> **REQUIRED WORK**
Wherever the word "stops" occurs in the lines below, copy the whole line.

> **RECORDS PROVIDED**

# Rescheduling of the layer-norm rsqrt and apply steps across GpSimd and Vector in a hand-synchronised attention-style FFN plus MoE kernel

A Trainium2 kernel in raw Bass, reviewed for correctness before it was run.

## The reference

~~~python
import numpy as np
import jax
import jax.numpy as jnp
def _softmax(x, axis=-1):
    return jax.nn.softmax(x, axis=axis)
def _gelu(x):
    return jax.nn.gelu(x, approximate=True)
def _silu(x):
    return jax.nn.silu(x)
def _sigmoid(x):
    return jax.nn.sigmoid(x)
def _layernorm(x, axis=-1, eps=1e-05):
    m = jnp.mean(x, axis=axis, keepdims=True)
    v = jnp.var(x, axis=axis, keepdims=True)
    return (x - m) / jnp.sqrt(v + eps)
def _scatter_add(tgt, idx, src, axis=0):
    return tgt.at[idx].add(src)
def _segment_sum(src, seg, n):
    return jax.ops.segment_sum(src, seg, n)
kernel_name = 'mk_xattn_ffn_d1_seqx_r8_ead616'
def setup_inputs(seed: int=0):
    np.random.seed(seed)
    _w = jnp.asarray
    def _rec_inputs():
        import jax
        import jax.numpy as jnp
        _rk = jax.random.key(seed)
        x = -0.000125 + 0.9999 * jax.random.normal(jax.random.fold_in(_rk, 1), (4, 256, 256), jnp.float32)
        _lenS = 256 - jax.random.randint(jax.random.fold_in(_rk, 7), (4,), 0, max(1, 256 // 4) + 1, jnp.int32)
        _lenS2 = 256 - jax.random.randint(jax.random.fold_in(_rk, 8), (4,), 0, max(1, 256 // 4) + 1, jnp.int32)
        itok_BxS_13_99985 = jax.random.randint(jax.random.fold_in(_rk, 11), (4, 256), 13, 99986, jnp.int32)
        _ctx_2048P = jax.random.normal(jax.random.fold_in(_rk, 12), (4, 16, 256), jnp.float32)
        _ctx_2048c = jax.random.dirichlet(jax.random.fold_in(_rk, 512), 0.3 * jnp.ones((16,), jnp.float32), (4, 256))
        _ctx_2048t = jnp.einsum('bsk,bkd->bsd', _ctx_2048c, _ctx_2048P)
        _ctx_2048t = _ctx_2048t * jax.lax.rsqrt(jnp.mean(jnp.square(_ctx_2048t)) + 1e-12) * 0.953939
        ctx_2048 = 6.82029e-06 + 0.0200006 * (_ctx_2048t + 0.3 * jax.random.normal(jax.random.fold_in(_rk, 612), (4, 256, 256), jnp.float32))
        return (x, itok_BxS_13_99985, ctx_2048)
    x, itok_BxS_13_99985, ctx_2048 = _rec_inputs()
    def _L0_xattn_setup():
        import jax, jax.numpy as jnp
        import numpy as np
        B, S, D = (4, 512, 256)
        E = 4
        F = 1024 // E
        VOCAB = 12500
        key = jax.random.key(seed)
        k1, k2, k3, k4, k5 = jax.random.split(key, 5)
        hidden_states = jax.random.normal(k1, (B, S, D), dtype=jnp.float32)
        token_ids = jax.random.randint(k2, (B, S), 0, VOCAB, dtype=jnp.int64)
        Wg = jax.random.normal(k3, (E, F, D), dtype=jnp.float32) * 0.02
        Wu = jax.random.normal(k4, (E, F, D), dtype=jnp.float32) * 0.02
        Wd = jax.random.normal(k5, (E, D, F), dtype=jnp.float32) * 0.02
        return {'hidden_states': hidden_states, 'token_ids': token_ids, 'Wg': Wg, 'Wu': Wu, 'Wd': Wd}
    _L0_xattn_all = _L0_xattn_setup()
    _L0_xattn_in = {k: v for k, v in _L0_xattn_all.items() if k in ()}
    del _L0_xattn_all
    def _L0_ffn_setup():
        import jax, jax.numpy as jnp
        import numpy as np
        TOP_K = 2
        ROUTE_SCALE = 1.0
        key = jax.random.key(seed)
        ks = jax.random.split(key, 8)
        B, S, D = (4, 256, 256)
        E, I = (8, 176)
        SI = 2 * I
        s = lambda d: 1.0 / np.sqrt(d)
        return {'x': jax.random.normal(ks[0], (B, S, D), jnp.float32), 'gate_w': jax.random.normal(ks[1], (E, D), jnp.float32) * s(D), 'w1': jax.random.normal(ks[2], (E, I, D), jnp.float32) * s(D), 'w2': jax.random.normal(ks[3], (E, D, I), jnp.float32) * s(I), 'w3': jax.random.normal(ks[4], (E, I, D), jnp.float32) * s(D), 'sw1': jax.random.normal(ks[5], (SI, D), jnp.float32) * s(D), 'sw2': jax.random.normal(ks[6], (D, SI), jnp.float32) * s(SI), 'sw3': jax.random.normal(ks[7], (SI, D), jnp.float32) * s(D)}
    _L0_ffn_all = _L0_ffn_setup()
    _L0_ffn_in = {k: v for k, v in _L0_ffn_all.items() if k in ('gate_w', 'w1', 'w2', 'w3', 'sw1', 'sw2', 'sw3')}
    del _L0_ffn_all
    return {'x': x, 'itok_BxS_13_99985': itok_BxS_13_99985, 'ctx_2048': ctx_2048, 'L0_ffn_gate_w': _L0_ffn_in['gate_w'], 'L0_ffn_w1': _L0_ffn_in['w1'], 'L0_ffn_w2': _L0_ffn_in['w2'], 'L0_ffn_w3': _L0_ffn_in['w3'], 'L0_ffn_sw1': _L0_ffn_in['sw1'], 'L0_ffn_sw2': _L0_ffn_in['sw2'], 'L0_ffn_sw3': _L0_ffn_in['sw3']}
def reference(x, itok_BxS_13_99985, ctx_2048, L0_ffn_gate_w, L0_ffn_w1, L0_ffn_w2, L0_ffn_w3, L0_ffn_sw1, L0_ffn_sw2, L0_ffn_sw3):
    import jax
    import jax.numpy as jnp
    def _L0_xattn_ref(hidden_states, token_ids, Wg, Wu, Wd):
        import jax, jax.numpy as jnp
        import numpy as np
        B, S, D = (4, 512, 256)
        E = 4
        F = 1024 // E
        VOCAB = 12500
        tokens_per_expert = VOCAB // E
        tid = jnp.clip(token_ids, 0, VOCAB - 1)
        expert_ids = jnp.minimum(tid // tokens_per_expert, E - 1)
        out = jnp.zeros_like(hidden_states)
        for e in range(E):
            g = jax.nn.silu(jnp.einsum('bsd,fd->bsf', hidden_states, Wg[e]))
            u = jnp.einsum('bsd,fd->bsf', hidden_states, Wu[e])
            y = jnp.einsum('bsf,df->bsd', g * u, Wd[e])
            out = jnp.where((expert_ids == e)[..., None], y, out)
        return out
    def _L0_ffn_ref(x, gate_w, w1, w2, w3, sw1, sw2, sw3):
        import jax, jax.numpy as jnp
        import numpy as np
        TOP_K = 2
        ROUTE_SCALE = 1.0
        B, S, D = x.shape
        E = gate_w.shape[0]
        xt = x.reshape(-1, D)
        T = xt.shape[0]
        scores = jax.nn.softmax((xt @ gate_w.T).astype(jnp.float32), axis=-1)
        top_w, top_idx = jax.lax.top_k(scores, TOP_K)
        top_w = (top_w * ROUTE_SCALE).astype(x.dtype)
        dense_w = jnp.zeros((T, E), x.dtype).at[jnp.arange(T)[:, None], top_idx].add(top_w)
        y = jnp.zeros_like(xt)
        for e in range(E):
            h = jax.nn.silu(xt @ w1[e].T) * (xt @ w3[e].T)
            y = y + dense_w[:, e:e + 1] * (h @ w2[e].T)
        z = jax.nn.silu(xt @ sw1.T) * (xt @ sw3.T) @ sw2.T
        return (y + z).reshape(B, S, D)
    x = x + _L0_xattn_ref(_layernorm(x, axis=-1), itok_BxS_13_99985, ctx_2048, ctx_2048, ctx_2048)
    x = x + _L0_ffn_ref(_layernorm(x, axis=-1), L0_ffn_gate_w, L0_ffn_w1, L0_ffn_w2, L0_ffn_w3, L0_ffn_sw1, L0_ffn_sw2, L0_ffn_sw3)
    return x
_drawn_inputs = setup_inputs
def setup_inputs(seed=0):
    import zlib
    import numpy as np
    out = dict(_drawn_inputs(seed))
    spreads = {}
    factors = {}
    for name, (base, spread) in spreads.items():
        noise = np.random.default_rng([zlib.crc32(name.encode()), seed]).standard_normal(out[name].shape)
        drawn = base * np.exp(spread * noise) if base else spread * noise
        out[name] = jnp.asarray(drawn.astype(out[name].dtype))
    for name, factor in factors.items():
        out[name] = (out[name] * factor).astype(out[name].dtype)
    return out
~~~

--

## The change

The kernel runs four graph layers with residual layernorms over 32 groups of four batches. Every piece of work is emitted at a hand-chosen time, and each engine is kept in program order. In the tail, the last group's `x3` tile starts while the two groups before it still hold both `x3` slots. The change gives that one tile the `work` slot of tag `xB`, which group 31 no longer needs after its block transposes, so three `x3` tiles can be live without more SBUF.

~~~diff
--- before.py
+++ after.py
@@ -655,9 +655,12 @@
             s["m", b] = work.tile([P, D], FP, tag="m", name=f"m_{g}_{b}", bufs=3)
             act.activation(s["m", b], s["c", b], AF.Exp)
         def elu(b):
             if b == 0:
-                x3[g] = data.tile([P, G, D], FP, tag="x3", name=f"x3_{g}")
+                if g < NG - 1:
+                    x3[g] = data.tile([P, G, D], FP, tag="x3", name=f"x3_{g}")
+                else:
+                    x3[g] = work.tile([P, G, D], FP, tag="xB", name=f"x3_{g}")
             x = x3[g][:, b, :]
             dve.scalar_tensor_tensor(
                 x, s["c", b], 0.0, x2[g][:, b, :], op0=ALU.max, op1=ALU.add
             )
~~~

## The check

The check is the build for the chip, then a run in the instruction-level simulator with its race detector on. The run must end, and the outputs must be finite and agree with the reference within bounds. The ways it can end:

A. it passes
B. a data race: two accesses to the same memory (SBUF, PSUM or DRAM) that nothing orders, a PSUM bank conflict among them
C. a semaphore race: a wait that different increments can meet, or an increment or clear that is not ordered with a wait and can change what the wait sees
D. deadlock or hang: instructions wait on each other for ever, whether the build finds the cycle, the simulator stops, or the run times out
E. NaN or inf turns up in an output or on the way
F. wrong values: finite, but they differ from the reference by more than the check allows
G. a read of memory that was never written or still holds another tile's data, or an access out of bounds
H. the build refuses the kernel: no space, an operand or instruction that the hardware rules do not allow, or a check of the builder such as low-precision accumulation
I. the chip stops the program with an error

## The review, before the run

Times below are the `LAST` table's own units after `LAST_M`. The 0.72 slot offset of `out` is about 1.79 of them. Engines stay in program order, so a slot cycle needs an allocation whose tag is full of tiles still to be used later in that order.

> **EXERCISE RESULT**
D. deadlock or hang: instructions wait on each other for ever, whether the build finds the cycle, the simulator stops, or the run times out
I. the chip stops the program with an error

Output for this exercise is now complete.